We will see in this section how to monitor the business processes and the SCA modules and components using BPC Explorer, BPC Observer, Business Space, and CEI Browser.

To monitor the modules including Business Process Components for throughput and performance-related issues, WPS provides the following capabilities:

  • Business Process Choreographer Explorer (BPC Explorer): Used to monitor process instances and also to determine whether you need to take action so that the process can run to completion.

  • Failed Event Manager: Used to monitor errors in asynchronous communication. If, for example, a message could not be delivered to a target component, the user may use the Failed Event Manager to resubmit this message after either correcting a message payload or after correcting the error.

  • Service Integration Bus Browser: Used to monitor and administer the SIBus topology underneath WPS.

  • Business Space Health Monitor: Provides an aggregated and high-level view on application and component health, which are part of WPS.

  • Common Base Event browser (CBE browser): To retrieve and view events in the Common Event Infrastructure (CEI) event database.

You can use Tivoli Performance Viewer to do performance tuning of a Business Process Management production environment. This is a separate product from IBM.

 

All of the mentioned tools are web-based utilities and can be launched from WID. Right-click on your Server | Launch. The tool will be launched within WID itself.

Now let us look at how we use the BPC Explorer, Business Space, and CBE Browser.

Monitoring with BPC Explorer

No discussion around WPS administrative capabilities and features would be complete without BPC Explorer. Business Process Choreography Fundamentals. BPC Explorer provides a robust runtime environment to manage all aspects of Business Process Execution Language (BPEL). BPC Explorer supports short-running and long-running business processes, as well as synchronous and asynchronous services and human tasks. You can launch BPC Explorer from WID by right-clicking on the UTE server and selecting Launch | Business Process Choreographer Explorer from the context menu. You can also directly launch it from a web browser and browse to http://<Server_HostName>:<Server port> / bpc. If security is enabled, then enter your username and password. Your privileges within the BPC Explorer depend upon authorization granted to the group that you belong to. This has been covered in brief in the previous section under security.
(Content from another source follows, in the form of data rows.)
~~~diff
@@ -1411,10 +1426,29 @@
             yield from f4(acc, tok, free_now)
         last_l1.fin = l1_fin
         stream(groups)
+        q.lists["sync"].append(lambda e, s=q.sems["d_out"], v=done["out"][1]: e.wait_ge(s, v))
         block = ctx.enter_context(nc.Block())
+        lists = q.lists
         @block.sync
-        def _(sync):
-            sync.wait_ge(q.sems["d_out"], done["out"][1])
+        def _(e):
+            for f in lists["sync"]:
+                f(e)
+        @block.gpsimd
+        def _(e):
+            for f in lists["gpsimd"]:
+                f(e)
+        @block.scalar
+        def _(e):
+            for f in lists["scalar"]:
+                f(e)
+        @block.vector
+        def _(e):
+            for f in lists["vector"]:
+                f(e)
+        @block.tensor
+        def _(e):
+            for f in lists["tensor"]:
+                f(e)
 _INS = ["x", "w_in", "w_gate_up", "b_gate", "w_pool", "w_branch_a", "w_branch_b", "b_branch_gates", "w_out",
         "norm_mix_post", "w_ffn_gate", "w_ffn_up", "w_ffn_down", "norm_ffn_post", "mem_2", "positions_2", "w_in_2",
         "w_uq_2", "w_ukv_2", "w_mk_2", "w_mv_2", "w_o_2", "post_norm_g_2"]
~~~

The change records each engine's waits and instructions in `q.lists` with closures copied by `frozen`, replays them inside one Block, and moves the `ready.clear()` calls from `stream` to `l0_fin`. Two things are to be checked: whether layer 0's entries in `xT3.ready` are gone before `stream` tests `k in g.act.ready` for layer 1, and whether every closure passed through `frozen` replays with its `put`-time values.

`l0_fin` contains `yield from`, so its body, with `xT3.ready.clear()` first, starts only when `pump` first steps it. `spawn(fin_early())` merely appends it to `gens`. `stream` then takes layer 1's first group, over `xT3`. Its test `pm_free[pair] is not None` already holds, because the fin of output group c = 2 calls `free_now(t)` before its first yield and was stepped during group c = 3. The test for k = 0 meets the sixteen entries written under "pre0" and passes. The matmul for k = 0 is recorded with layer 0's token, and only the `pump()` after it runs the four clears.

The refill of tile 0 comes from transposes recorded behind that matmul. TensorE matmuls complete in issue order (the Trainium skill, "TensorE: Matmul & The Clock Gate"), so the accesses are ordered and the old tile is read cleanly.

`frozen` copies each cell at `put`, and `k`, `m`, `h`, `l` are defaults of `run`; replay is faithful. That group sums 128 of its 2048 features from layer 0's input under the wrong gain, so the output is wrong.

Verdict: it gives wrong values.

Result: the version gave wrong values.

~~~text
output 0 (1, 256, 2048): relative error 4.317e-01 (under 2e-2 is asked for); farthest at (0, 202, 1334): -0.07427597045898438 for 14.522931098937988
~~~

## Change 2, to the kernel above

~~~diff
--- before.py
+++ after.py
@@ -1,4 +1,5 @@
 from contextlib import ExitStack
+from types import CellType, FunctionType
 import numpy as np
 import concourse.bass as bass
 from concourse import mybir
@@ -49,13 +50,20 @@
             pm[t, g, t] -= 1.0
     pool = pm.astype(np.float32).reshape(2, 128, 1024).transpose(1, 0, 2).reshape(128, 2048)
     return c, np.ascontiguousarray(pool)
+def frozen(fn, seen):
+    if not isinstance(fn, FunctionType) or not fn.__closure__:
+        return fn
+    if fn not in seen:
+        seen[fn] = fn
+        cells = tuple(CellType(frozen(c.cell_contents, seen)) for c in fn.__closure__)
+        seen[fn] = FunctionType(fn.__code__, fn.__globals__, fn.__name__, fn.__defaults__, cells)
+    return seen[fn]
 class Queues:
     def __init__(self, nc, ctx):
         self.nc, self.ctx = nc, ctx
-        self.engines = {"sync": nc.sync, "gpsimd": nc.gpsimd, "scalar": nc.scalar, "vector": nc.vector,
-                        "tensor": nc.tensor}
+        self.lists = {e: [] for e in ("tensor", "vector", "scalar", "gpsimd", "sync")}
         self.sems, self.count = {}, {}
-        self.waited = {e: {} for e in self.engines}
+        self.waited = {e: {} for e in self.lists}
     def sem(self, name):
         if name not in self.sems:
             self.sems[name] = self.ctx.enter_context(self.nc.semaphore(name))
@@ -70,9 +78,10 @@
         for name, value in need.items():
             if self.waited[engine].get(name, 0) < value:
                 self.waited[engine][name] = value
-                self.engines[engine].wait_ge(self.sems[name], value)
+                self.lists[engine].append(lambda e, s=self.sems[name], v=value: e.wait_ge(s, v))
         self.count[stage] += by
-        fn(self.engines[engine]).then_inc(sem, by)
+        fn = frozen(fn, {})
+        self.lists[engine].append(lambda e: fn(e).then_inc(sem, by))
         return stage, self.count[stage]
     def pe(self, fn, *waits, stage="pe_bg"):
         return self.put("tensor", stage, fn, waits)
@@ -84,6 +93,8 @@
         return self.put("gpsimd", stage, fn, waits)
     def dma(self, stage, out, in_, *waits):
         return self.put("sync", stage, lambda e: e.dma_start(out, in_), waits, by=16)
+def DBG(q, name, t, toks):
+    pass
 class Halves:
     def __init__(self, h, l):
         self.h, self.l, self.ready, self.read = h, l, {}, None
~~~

Once you are logged into BPC Explorer, you can view process templates that you can launch. For example, you can launch an instance of the HandleCustomerContactProfile BPEL process, as shown in the following screenshot:

You can also look at the Process Instance you started or Process Instances that are currently running. For example, the following screenshot shows that a Process Instance named Submit Customer Order for Jack Coxley of the TrackAndManageCustomerOrder BPEL process template is running.
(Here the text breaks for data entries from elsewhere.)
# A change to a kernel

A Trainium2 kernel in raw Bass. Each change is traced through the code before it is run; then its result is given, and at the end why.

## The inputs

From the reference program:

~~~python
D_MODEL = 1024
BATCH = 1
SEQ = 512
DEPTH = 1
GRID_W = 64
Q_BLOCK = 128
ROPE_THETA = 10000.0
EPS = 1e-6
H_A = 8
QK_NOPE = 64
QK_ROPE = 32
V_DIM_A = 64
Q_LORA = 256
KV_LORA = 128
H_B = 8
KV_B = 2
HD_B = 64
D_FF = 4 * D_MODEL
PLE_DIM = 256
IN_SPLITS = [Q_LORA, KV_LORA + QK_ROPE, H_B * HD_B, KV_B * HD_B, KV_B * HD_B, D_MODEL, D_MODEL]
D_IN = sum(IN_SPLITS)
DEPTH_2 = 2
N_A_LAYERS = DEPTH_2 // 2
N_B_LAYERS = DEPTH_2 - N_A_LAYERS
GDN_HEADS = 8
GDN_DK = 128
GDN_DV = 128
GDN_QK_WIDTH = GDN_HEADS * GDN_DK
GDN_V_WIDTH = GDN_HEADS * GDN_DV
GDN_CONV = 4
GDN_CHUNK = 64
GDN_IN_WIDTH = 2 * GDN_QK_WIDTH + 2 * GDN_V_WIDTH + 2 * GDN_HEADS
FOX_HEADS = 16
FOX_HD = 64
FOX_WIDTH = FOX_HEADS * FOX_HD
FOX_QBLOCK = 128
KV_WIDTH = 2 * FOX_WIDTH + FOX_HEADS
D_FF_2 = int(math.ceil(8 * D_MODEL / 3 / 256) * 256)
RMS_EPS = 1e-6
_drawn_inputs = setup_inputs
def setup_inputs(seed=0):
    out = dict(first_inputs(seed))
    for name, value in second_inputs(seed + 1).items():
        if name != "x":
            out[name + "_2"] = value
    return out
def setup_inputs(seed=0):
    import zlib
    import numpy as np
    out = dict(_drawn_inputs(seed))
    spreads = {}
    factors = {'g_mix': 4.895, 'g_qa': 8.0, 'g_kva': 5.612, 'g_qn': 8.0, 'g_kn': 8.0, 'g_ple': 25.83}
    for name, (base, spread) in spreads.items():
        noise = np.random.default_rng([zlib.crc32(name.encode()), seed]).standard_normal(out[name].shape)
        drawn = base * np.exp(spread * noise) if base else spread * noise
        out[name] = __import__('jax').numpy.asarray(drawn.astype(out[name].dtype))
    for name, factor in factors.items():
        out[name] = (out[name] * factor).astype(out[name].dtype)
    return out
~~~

You can click on the Process Instances to find out the details behind the instance including who started it, when it was started, process input messages, which step in the process it currently is in, and so on. You can also view the graphical view of the process by clicking on the View Process State, and it will display the state of the process, tasks completed, and task currently waiting for/executing marked as green. You can also terminate and suspend Process Instances from this view. Under the Task Instances | My Escalations, you will be able to see the escalation that belong to you or needs your attention.

Configuring BPC Explorer

In order to use BPC Explorer, it must be first configured under Servers | Clusters | WebSphere application server clusters | Cluster name or Servers | Server Types | WebSphere application servers | Server name. Then on the Configuration tab, in the Business Integration section, expand Business Process Choreographer, and click Business Process Choreographer Containers. Make sure that you restart your server once the configurations have been made.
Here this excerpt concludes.